START DATASET RECORDS

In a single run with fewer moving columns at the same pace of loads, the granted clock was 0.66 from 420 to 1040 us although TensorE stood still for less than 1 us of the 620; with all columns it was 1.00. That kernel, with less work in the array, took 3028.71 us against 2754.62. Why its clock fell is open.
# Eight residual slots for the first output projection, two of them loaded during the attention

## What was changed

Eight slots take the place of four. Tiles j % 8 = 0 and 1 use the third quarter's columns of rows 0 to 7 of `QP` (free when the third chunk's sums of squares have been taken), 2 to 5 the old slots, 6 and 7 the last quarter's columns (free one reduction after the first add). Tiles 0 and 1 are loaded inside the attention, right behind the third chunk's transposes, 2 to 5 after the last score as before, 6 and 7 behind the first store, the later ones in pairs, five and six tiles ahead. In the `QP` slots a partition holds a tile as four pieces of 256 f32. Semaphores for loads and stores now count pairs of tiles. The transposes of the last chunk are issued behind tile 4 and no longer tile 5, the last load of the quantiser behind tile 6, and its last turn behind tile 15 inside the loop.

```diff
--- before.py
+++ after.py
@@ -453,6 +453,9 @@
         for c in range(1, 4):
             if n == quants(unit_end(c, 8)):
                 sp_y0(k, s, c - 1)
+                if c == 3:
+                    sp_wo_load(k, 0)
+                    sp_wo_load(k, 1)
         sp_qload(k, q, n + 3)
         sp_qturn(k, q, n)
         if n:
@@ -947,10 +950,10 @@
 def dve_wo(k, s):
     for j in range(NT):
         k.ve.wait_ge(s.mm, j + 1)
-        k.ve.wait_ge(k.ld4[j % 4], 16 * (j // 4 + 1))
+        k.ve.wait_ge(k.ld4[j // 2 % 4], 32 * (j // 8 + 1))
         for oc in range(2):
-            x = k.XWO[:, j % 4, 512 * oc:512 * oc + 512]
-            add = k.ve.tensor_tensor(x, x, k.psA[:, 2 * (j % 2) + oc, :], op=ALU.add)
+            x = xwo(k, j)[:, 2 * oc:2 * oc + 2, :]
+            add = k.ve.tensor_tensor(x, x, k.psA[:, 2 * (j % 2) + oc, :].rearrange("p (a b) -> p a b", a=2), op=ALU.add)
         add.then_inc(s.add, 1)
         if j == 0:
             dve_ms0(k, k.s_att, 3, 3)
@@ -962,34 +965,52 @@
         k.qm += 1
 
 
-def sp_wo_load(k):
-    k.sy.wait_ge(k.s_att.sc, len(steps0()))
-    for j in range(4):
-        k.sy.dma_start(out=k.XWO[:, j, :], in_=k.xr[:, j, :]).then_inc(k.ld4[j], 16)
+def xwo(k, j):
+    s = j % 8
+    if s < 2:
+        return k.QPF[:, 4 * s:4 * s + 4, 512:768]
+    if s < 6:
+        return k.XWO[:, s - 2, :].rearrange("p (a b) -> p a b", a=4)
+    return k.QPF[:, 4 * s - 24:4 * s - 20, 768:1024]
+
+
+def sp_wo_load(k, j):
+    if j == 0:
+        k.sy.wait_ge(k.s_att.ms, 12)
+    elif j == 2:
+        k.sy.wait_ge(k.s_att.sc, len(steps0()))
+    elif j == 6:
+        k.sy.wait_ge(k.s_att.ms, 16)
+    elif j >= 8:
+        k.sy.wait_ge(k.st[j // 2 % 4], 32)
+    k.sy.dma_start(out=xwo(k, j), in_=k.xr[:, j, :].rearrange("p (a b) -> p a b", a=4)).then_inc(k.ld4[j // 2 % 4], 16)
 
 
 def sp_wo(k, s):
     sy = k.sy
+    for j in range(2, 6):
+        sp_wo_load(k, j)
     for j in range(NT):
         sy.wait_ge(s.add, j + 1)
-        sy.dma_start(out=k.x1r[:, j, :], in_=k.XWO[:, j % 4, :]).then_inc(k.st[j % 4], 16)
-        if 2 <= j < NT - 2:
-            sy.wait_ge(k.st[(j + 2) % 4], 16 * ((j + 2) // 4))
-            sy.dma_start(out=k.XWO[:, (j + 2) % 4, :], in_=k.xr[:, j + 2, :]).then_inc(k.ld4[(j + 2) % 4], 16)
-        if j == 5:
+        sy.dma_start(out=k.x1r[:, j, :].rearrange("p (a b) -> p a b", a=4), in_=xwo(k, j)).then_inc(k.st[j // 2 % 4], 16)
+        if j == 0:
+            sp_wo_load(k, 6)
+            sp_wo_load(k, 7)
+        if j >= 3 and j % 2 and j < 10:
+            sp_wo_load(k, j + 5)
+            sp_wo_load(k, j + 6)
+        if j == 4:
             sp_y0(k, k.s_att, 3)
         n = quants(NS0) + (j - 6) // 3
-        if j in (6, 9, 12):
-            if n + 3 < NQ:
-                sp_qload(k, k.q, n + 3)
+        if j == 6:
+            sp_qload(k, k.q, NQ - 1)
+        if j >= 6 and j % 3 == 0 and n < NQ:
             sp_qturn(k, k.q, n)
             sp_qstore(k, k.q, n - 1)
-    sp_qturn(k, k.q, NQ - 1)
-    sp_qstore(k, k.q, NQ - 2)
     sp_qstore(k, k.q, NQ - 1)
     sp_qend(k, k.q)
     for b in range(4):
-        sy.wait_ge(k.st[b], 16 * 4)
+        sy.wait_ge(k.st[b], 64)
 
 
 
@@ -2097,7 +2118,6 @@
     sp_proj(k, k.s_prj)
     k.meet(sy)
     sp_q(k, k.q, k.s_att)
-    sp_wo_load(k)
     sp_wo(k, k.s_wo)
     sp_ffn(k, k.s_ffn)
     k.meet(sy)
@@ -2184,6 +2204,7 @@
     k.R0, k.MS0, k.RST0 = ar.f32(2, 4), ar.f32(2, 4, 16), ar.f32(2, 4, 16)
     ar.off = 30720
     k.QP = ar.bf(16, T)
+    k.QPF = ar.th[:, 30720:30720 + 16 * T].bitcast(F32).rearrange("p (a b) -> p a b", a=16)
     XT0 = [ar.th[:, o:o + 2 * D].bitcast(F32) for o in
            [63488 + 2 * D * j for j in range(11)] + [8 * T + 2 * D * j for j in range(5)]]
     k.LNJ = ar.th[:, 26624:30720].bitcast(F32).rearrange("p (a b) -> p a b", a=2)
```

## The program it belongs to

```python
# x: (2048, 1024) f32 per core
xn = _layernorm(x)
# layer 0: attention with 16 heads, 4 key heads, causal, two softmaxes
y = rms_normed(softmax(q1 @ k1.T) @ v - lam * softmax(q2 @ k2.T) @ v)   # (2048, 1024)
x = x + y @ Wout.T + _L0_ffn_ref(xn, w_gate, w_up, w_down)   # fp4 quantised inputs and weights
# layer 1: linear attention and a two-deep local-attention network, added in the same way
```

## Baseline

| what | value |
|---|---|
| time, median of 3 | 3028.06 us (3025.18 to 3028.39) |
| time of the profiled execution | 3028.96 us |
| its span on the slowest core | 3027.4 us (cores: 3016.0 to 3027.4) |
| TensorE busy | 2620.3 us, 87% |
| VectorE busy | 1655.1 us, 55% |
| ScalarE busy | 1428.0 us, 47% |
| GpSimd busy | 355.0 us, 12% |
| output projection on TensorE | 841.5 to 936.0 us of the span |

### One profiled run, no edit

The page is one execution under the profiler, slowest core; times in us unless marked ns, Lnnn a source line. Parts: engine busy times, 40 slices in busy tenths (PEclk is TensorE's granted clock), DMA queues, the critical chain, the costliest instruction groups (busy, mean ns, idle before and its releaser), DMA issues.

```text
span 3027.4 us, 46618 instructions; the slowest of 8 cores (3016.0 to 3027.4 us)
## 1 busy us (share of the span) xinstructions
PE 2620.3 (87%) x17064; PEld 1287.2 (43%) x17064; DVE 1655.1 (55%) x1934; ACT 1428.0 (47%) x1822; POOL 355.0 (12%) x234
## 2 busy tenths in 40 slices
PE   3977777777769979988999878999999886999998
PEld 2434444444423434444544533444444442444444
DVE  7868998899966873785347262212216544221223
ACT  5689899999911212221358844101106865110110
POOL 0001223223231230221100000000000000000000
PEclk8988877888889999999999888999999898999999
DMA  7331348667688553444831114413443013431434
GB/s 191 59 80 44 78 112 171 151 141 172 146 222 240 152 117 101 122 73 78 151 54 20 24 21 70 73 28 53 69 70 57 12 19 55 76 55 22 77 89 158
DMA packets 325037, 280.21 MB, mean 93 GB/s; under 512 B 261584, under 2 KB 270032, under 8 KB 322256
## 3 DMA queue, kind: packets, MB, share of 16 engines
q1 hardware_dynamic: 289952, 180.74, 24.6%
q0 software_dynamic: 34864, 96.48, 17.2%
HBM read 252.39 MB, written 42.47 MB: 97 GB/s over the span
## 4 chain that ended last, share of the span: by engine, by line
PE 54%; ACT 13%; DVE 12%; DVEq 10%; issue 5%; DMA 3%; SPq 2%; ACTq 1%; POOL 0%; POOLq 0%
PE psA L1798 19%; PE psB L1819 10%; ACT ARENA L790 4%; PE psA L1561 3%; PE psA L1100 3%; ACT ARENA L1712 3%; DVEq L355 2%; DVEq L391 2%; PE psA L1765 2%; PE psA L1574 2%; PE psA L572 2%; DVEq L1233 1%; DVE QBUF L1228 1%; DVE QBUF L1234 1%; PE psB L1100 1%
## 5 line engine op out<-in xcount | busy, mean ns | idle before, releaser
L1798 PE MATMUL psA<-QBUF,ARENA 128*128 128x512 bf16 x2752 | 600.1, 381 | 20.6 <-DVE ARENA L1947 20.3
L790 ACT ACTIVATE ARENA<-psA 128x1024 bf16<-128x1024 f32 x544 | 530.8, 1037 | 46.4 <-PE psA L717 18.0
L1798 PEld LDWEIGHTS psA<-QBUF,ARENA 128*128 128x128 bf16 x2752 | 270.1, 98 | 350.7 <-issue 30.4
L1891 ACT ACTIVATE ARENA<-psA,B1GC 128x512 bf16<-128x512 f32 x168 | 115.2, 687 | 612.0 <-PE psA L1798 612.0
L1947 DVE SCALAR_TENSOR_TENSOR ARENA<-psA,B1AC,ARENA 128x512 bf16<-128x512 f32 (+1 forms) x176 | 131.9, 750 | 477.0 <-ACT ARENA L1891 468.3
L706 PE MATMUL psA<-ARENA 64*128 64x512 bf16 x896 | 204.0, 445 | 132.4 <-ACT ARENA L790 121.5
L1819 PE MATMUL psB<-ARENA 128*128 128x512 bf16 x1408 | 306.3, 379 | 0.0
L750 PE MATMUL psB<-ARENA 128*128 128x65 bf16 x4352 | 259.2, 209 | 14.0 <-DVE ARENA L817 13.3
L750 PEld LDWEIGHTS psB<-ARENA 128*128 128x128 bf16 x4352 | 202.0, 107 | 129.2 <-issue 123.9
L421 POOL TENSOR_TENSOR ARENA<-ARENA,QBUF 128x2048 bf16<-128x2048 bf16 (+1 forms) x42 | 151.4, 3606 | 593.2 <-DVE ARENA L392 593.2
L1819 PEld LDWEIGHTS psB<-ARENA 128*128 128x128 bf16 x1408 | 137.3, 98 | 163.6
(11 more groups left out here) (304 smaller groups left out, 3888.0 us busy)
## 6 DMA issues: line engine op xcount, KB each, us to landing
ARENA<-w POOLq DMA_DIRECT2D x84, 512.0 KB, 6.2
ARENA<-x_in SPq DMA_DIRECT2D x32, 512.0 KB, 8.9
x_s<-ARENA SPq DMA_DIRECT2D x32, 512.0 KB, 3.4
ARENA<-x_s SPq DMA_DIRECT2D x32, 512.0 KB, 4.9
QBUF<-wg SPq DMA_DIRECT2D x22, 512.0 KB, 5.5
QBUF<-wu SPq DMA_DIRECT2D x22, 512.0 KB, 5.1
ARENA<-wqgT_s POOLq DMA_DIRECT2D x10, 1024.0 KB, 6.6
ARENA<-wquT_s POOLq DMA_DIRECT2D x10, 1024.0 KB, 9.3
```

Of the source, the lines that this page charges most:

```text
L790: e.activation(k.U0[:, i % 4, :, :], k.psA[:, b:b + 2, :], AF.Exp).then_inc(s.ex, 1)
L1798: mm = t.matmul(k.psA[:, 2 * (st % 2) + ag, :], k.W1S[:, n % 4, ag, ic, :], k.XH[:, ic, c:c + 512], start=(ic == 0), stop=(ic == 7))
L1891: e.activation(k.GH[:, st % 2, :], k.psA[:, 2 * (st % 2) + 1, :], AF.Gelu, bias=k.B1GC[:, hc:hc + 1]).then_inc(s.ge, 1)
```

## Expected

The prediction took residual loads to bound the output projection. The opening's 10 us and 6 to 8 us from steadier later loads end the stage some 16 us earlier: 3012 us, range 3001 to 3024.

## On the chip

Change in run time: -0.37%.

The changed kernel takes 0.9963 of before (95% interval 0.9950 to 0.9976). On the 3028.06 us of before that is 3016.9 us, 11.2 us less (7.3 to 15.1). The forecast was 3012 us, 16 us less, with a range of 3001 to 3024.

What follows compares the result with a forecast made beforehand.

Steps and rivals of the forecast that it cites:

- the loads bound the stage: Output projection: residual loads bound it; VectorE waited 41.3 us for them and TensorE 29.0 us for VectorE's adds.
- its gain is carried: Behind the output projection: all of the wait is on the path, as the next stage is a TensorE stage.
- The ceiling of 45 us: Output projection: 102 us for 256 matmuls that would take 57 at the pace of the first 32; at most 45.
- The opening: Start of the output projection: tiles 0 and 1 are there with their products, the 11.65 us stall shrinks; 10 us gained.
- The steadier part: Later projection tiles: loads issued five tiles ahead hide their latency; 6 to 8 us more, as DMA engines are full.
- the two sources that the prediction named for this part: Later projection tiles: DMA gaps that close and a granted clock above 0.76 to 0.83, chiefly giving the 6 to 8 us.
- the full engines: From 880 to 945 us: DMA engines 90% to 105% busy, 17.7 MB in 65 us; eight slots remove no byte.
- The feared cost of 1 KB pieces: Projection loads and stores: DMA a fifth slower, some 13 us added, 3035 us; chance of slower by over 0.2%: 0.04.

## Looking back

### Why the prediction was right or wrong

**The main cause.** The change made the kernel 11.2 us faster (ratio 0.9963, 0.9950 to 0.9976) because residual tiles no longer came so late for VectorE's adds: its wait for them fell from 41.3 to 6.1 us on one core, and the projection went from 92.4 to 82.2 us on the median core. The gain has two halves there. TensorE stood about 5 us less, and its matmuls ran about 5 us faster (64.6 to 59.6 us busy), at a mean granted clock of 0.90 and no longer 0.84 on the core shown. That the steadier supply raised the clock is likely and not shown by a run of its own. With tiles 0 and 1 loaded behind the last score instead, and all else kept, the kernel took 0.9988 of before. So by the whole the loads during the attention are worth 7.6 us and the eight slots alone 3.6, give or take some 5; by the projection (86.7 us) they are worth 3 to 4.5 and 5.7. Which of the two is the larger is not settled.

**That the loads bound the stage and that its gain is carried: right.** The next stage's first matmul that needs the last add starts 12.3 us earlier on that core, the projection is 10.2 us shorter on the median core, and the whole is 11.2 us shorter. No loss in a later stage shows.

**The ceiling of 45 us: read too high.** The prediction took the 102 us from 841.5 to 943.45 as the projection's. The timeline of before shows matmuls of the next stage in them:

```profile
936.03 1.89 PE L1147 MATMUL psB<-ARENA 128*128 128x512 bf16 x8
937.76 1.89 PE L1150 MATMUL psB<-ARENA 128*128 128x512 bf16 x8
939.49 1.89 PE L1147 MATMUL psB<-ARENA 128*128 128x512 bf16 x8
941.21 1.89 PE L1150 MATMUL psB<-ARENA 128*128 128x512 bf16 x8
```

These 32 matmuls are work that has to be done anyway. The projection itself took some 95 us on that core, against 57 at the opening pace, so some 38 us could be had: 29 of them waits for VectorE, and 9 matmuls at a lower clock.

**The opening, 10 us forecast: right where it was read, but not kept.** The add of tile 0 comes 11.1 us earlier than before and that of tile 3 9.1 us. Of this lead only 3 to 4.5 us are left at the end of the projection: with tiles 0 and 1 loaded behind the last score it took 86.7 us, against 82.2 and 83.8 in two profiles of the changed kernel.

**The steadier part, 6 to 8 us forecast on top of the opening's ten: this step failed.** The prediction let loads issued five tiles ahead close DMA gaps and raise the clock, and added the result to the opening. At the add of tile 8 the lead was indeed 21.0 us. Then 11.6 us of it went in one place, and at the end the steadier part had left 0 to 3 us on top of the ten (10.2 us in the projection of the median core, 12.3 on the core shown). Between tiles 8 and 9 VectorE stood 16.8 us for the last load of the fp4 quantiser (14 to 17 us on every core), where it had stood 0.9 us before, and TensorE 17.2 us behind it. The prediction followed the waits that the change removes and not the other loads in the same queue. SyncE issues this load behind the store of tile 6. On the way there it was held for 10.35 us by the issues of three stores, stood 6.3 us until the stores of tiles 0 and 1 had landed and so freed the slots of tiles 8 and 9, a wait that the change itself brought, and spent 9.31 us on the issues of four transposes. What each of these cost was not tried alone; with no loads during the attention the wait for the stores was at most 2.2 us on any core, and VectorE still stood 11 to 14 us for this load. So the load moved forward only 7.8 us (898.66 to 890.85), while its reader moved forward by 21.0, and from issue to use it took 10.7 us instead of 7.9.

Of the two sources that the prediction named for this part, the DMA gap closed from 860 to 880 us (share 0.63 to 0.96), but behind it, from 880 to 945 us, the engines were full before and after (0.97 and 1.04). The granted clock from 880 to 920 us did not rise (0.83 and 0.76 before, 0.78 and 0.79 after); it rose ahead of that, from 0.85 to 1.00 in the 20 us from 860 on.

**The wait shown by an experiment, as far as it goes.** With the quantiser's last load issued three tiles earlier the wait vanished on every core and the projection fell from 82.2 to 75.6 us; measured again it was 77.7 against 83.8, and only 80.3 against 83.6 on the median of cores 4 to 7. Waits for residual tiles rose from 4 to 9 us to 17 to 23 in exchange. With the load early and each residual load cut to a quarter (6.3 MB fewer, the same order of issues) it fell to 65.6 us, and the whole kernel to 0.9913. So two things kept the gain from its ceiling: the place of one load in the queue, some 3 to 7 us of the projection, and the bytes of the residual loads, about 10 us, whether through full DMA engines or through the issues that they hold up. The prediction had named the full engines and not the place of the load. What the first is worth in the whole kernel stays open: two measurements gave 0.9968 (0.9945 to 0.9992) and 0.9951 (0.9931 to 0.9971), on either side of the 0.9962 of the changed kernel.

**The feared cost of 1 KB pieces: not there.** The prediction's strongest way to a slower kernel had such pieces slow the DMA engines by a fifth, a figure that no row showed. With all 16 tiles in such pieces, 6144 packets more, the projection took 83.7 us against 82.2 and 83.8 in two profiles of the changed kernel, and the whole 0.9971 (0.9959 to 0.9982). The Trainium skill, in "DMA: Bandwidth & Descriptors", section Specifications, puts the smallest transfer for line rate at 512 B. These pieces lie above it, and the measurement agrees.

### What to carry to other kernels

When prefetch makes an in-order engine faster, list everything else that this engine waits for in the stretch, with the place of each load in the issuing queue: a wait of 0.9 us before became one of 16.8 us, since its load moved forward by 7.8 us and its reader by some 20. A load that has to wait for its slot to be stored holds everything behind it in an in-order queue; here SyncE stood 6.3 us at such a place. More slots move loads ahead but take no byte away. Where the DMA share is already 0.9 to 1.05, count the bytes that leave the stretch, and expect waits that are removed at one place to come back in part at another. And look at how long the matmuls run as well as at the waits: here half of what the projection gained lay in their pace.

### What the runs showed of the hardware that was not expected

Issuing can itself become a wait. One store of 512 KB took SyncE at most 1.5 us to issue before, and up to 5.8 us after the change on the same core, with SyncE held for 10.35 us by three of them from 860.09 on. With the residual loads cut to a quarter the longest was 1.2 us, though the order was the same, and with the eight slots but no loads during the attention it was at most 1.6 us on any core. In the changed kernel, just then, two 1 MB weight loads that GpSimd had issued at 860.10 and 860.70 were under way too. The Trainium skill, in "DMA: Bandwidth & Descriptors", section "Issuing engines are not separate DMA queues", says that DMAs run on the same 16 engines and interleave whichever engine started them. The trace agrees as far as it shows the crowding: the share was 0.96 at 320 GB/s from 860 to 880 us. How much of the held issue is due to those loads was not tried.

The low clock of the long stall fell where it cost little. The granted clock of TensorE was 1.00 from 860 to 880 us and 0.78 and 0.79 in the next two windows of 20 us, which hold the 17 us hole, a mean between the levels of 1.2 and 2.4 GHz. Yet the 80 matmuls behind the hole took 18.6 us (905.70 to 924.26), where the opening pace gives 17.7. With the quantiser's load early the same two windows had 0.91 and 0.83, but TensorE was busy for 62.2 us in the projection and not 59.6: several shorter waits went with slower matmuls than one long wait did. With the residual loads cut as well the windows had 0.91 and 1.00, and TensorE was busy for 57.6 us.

END DATASET RECORDS
START DATASET RECORDS

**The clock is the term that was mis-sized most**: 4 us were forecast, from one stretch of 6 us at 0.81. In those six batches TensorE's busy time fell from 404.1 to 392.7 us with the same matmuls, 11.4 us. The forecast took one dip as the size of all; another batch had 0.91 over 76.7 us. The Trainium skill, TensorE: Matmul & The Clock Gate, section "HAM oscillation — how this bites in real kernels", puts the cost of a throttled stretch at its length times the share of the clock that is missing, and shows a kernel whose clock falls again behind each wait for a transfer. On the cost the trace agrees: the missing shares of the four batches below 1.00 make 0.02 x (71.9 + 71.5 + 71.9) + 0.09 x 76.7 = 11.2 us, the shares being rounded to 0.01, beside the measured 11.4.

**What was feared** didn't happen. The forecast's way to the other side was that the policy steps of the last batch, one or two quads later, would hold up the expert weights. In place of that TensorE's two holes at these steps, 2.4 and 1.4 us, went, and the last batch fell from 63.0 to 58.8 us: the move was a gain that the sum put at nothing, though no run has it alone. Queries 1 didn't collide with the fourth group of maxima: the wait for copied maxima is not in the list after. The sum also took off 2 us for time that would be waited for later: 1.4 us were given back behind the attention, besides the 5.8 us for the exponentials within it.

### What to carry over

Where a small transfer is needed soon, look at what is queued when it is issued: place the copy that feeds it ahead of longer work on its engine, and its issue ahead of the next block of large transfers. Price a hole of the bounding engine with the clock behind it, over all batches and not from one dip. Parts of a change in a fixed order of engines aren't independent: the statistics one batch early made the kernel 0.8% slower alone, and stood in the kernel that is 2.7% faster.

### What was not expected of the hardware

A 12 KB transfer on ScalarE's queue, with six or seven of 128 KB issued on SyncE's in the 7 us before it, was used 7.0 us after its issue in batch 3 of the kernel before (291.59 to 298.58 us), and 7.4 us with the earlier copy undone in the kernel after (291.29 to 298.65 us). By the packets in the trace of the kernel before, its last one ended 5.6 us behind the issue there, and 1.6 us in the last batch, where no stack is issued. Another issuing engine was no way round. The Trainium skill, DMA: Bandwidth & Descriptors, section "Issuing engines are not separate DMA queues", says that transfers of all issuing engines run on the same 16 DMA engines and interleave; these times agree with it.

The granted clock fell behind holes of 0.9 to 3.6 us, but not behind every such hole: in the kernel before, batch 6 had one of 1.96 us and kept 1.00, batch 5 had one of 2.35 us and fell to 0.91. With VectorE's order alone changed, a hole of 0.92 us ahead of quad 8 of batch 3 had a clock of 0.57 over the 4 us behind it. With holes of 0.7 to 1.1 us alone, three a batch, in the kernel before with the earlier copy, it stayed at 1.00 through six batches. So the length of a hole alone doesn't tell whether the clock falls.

END DATASET RECORDS

EXERCISE DETAILS: Which of the lines in the material above contain "ACTIVATE"? Copy each one out.

SOLUTION TO THIS PROBLEM:
L790 ACT ACTIVATE ARENA<-psA 128x1024 bf16<-128x1024 f32 x544 | 530.8, 1037 | 46.4 <-PE psA L717 18.0
L1891 ACT ACTIVATE ARENA<-psA,B1GC 128x512 bf16<-128x512 f32 x168 | 115.2, 687 | 612.0 <-PE psA L1798 612.0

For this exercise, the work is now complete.